This is an introductory finance course that addresses the key decisions and issues faced by senior financial officers in corporations and provides the analytical frameworks and approaches that are employed to resolve these issues. The goal is to ensure all students, regardless of career aspirations, gain an appreciation for the financial issues facing all companies and the analytical tools that are useful in addressing these issues.

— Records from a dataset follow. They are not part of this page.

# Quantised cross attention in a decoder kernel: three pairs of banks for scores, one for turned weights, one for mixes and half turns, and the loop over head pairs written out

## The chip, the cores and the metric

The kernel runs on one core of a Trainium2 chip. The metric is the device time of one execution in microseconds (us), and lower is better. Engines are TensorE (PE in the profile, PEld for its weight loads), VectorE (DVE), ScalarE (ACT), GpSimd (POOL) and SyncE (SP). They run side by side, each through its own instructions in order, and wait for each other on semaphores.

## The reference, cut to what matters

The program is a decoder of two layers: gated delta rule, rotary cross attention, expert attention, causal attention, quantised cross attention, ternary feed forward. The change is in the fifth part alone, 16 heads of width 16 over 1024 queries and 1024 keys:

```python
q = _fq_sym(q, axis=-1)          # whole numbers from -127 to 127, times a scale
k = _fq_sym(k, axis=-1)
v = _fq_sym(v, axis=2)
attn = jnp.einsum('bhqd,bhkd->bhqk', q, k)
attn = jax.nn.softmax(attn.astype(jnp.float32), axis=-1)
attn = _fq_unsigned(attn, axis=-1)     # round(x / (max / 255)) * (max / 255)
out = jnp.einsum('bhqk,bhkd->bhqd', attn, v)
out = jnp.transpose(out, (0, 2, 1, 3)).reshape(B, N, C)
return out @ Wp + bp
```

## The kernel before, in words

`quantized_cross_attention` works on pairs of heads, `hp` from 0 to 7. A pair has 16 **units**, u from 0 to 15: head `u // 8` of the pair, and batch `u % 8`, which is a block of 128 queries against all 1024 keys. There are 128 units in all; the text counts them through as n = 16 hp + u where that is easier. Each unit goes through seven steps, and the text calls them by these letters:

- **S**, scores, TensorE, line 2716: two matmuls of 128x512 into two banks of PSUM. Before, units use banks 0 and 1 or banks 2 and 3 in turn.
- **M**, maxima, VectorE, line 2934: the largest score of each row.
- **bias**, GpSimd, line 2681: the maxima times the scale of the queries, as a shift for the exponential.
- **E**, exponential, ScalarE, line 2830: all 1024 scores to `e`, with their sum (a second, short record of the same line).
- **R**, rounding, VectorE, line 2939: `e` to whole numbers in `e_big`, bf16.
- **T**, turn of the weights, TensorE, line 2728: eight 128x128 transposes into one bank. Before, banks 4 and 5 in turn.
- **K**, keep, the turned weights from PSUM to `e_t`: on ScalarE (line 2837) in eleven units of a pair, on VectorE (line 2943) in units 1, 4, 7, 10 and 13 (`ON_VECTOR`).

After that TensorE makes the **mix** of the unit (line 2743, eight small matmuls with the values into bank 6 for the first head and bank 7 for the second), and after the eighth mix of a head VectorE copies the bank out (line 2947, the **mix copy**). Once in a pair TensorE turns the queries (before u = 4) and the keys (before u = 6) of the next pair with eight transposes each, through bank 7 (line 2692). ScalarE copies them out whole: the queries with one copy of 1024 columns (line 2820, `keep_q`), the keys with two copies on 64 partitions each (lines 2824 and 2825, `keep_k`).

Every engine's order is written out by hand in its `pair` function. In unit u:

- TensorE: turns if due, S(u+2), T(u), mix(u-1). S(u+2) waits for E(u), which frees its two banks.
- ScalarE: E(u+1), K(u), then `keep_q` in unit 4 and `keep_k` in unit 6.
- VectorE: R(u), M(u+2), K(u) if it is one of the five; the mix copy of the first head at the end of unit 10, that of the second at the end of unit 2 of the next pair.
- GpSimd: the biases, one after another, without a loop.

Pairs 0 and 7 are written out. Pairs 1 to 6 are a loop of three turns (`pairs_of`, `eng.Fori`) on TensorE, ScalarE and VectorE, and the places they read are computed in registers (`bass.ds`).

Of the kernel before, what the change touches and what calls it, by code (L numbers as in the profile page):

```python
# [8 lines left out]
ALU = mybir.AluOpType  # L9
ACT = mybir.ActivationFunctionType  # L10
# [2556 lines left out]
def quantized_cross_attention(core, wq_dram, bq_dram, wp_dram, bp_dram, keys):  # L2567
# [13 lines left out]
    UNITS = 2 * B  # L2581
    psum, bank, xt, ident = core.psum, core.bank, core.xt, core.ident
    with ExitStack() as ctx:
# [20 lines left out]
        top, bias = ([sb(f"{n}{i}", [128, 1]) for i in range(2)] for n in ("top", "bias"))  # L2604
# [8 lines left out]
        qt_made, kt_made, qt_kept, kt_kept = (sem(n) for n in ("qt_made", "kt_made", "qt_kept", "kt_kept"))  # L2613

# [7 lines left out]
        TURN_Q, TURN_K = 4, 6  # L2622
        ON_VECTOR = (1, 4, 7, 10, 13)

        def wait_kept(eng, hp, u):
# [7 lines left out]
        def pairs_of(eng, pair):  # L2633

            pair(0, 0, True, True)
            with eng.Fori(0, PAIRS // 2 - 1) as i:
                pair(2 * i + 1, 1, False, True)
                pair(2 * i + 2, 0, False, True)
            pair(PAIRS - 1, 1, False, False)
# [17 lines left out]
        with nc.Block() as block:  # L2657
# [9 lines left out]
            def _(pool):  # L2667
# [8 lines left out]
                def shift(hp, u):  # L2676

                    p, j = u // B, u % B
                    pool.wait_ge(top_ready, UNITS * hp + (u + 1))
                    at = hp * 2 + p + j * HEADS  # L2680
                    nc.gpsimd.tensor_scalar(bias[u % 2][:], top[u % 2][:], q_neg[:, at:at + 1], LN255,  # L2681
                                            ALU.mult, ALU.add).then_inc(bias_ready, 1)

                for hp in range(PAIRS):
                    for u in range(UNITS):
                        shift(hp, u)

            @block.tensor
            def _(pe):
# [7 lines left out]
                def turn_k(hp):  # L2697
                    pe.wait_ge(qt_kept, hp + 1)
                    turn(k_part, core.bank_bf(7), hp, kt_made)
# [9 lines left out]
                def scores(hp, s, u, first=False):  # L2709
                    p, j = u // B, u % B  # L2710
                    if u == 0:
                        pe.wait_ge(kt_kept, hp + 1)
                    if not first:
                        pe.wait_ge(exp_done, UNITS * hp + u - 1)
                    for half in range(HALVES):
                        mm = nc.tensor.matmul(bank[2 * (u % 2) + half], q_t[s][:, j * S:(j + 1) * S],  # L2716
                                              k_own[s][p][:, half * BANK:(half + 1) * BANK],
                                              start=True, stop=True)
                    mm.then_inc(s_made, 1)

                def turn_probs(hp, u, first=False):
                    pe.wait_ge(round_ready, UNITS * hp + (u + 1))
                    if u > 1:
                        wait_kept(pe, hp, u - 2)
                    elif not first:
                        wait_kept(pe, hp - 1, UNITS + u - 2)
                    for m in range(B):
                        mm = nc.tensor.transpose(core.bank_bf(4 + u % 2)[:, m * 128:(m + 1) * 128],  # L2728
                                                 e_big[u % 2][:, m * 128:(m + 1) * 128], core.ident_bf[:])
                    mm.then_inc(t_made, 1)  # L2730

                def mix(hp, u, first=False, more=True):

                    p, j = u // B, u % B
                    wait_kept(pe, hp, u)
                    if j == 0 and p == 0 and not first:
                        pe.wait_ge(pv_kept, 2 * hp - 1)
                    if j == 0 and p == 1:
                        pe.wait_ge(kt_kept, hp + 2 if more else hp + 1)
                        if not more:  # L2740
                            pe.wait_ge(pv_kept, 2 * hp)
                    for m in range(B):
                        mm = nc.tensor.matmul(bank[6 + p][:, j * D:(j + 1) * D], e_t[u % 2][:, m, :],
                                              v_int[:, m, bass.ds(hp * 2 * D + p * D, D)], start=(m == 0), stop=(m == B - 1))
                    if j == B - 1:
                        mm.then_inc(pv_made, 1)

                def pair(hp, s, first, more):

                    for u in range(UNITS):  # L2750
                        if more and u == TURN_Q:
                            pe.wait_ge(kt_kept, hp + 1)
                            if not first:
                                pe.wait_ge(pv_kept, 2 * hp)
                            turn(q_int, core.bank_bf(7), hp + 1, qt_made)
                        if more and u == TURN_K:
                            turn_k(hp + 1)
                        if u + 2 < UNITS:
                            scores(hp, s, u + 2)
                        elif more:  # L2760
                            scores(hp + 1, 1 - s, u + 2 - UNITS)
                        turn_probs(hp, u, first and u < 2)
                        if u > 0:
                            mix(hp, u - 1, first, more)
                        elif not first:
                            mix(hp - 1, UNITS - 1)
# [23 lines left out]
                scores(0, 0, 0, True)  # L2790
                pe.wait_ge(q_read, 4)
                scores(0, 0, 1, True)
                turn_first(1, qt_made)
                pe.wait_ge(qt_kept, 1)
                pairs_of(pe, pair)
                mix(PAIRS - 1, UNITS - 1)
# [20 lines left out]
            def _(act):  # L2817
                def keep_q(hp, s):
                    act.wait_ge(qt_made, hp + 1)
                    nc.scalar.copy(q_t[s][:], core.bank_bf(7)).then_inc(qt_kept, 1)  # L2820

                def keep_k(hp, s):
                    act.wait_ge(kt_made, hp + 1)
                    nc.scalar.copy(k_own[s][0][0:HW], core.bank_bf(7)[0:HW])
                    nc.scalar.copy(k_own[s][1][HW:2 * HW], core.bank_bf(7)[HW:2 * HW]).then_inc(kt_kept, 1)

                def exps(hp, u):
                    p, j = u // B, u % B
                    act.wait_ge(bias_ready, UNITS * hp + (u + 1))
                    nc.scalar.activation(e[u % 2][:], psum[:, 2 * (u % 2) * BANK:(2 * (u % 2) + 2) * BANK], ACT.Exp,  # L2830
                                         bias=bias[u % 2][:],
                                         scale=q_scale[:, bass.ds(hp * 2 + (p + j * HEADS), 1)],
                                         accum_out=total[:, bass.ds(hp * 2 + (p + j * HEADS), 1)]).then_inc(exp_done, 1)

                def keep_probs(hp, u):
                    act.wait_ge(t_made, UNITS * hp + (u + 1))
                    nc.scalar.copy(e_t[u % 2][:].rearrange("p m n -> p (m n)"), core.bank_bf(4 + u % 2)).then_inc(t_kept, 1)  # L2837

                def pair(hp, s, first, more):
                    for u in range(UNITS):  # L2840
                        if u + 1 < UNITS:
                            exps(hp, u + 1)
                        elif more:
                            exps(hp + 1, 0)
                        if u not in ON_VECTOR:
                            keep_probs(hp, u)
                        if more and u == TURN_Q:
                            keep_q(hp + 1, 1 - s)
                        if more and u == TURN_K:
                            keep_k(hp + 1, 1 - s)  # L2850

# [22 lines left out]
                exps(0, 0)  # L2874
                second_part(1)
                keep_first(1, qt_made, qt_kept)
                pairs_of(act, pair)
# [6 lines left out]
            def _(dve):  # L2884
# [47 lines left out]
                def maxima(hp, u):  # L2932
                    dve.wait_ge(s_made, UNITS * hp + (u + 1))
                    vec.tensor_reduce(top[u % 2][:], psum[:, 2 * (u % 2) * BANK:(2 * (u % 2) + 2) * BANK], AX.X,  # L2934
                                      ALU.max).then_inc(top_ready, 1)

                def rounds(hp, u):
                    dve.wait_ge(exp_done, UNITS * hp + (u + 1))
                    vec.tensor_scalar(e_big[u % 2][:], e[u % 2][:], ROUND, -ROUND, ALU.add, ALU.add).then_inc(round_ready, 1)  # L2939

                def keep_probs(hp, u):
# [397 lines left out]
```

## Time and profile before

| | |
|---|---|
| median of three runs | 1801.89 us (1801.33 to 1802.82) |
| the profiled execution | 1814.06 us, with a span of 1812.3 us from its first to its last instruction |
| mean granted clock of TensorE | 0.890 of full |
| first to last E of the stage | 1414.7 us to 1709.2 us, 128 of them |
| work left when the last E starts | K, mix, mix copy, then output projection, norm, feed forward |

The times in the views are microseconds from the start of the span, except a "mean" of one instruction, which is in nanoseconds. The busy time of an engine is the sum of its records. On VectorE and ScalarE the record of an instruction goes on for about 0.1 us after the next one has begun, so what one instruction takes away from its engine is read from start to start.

The major modules in this course are:
- Assessment of financial performance
- Introduction to financial markets and capital raising
- Determination of optimal capital structure
At the end of the assessment of financial performance module, students will be able to:
- Define alternative corporate objectives and explain how a financial manager’s perspective impacts his/her decision-making; and,
- Define major categories of financial ratios and identify signs of organizational strengths and weaknesses using data from financial statements.
At the end of the introduction to financial markets, securities, and alternatives for raising capital module, students will be able to:
- Identify differences between types of financial securities and explain how these differences should affect the desirability of securities from the perspective of organizations (issuers) and investors; and,
- Describe the pattern of promised cash flows arising to investors from debt and equity securities and compute their discounted present values.
At the end of the determination of an optimal capital structure module, students will be able to:
- Identify key capital structure decision-making criteria emerging from Modigliani and Miller’s theory, and evaluate alternative capital structures against those criteria; and,
- Apply scenario analysis to determine the impact of different financing alternatives on an organization’s risk and return.